Breaking Down ASH 2025 Data on Frontline Pirtobrutinib in CLL

Bita Fakhri, MD, MPH Stanford Medicine | Mahesh Swaminathan, MB, MS MD Anderson Cancer Center

Key Points

• The BRUIN CLL-313 trial provided favorable response and safety data for frontline pirtobrutinib in patients with chronic lymphocytic leukemia (CLL).

• Frontline time-limited pirtobrutinib, venetoclax, and obinutuzumab yielded high rates of undetectable minimal residual disease (MRD).

• More data are needed on whether exposure to noncovalent Bruton’s tyrosine kinase (BTK) inhibitors hampers the efficacy of subsequent covalent BTK inhibitor therapy.

Pirtobrutinib Versus Ibrutinib and Pirtobrutinib Triplet in Frontline CLL

Mahesh Swaminathan, MB, MS, of MD Anderson Cancer Center, and Bita Fakhri, MD, MPH, of Stanford Medicine, discussed two presentations from the 2025 ASH Annual Meeting (ASH 2025) on frontline pirtobrutinib therapy in patients with CLL. 

The phase 3 BRUIN CLL-313 trial evaluated pirtobrutinib versus ibrutinib in first-line therapy for CLL. Pirtobrutinib had a noninferior overall response rate (ORR) compared with ibrutinib across subgroups. Between the pirtobrutinib and ibrutinib arms, the rates of atrial fibrillation or flutter were 2.4% versus 13.5% and the rates of hypertension were 10.6% versus 15.1%, respectively. 

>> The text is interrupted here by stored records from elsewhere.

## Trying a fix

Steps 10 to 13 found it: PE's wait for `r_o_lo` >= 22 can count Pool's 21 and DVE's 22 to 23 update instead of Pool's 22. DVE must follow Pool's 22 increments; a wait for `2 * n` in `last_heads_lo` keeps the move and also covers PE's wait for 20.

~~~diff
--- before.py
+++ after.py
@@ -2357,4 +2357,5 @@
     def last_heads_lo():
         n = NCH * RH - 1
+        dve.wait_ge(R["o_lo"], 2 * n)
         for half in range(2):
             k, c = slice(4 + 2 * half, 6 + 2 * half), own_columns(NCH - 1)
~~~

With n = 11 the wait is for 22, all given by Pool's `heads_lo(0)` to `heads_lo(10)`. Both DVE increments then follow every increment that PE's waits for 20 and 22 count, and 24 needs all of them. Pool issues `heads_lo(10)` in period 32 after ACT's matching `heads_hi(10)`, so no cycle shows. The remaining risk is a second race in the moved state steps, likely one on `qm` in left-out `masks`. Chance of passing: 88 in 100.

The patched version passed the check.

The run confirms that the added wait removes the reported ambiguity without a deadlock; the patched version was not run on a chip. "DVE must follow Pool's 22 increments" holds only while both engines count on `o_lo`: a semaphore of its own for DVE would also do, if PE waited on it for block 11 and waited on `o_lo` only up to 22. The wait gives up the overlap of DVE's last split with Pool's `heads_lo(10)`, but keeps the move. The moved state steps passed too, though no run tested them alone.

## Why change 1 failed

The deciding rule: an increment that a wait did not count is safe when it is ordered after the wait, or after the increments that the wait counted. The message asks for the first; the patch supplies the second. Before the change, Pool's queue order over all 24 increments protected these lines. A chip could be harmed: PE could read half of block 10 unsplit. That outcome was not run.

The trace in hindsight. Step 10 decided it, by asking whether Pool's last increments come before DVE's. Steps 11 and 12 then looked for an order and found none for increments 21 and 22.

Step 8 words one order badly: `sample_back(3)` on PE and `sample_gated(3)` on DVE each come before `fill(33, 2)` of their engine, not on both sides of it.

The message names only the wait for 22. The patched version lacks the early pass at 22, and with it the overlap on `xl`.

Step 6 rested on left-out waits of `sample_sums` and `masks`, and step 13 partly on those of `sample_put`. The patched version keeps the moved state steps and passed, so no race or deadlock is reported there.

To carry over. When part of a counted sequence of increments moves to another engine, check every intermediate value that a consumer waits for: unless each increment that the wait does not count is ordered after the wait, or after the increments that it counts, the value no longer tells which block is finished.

Overall, 7.9% of pirtobrutinib patients versus 18.2% of ibrutinib patients required dose reductions due to adverse events (AEs), and 4.5% of the pirtobrutinib group compared with 10.9% of the ibrutinib group had treatment discontinuation due to disease progression.

While the frontline data are promising, it’s unclear if patients with CLL who progress on a noncovalent BTK inhibitor will still respond to covalent BTK inhibitors. Even without further efficacy data in sequence, frontline pirtobrutinib may already be a reasonable choice for older patients, given its favorable safety profile, said Dr. Fakhri.

The doctors also discussed the latest data update from MD Anderson Cancer Center’s trial evaluating time-limited pirtobrutinib, venetoclax, and obinutuzumab in frontline CLL. The study has reported “impressive” rates of durable undetectable MRD responses, said Dr. Fakhri. “This is a regimen I would consider for my high-risk patients, particularly TP53 aberrant disease patients.” 

While this trial also raises the question of sequencing covalent and noncovalent BTK inhibitors, the time-limited nature of the triplet regimen may help avoid resistance mutations and opens the possibility to rechallenge with pirtobrutinib, said Dr. Fakhri.